The art was very much a collective effort, so we’ve answered your questions the same way. [Being a writer at The Republic, I didn’t do much apart from paint within the lines :)]
I like that. I like that so much. Because basically, by that definition, that makes me a painter of blogs and I have ALWAYS wanted to draw, so boom. :o) Anyway I asked The Republic to answer some questions about their art and the bar where everybody knows your name, here’s what they said!
MissMalini: What’s your earliest memory of The Ghetto?
The Republic: Jim Morrison posed like the Vitruvian man. There’s another Morrison on one of the walls now, but we loved the first. Oh, and glowing white t-shirts!
MM: What are your favourite songs that play there?
TR: Everybody at The Republic has their own favourites. Maybe Da Funk and Roxanne? No more Coming Back to Life, please!
Hahaha, I couldn’t agree more on that last bit. And anyone who has rushed through a harrowing 1:15am attempt at one last game of pool (with Ghetto rules, last ball last pocket remember?) has definitely also suffered through a daily last track rendition of that Pink Floyd staple with the words “Wheeerrrrre were yoooouuuuu…” forever emblazoned in our heads 🙂
MM: Tell us a little about the inspiration behind the new art you have put on the Ghetto walls?
TR: The walls at Ghetto are deeply layered like some insane graffiti-fresco which tells the story of a bar and the people who love it and love its music. So to be given a whitewashed wall in that space for a day (with beer on tap and great, great music) is a seriously cool gift! You get to re-lay a first skin of culture, and it’s incomplete, a work in progress which will be added to by so many other people in various states of high and happy.
Also it had to be Jimi, because he is the symbolic shaman of our tribe, the man with deeply psychedelic hair who changed the rules about how you could use the guitar. There is also a smaller masterpiece just left of the bar: The Great Pig in The Sky is a terrific example of design that sets up a dialogue with a *nudge, nudge, wink, wink*.

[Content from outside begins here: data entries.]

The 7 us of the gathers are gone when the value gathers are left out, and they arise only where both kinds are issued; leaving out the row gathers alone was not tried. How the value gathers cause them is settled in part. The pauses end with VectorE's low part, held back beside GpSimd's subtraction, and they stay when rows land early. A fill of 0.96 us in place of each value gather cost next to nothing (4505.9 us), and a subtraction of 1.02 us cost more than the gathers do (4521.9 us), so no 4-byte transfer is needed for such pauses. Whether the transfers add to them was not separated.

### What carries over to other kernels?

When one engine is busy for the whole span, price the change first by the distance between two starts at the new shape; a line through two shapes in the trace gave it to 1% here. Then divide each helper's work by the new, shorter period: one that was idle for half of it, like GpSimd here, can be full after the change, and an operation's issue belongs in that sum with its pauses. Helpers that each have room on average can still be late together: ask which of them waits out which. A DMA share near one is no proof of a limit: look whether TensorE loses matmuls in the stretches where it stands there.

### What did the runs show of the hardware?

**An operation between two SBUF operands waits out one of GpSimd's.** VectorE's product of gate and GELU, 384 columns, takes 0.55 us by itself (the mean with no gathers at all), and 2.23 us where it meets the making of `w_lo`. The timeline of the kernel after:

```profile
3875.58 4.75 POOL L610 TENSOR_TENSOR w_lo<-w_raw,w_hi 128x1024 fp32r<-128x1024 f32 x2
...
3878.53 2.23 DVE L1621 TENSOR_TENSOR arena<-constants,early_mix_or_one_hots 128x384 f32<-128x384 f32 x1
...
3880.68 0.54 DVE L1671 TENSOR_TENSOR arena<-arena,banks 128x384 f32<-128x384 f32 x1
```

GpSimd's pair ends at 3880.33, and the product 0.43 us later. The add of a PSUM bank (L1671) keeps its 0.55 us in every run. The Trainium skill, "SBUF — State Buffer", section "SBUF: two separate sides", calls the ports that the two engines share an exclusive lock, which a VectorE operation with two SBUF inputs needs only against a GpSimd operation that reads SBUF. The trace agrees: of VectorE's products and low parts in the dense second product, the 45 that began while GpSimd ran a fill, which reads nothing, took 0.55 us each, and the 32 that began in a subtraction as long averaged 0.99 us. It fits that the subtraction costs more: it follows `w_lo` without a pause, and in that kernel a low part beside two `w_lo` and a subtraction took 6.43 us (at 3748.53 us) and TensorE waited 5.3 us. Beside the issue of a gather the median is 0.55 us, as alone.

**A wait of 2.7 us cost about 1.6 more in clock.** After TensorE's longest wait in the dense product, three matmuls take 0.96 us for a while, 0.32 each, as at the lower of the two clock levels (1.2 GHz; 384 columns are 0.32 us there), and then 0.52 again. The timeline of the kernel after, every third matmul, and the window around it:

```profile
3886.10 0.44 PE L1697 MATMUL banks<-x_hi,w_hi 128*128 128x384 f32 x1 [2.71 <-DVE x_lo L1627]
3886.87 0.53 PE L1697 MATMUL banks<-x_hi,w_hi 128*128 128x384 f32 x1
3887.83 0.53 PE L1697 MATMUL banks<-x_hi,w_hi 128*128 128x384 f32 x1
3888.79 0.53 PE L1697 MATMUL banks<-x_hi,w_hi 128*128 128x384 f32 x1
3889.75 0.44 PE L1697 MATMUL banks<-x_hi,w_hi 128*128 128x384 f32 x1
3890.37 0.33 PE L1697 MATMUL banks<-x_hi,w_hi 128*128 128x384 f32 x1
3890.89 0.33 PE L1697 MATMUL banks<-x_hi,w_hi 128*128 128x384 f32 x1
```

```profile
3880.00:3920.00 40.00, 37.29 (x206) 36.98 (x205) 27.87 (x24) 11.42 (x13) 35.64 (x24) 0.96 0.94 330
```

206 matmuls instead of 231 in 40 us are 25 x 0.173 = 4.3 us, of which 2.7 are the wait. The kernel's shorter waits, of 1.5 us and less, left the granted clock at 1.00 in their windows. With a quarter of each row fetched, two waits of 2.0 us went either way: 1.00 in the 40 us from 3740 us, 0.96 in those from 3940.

MM: If you could put your art anywhere else in Bombay where would you choose and what would you out there?
TR: Our own work space is full of our art. We’re really not ambitious. However our services are free for a day for any community spaces that need art, provided there is good music, free flowing beer, and we like the space. A runway at the International Airport would be really cool.
MM: One song that describes your art?
TR: Definitely Little Wing. We’re going to pester Ravi to add it to his playlist.
MM: Three words that describe – Ghetto?
TR: We need just one. Home.
Well if that isn’t reason enough to go back to The Ghetto one last time in 2014 (and several more in 2015) I don’t know what is! Ravi I’m coming, rack me up a game…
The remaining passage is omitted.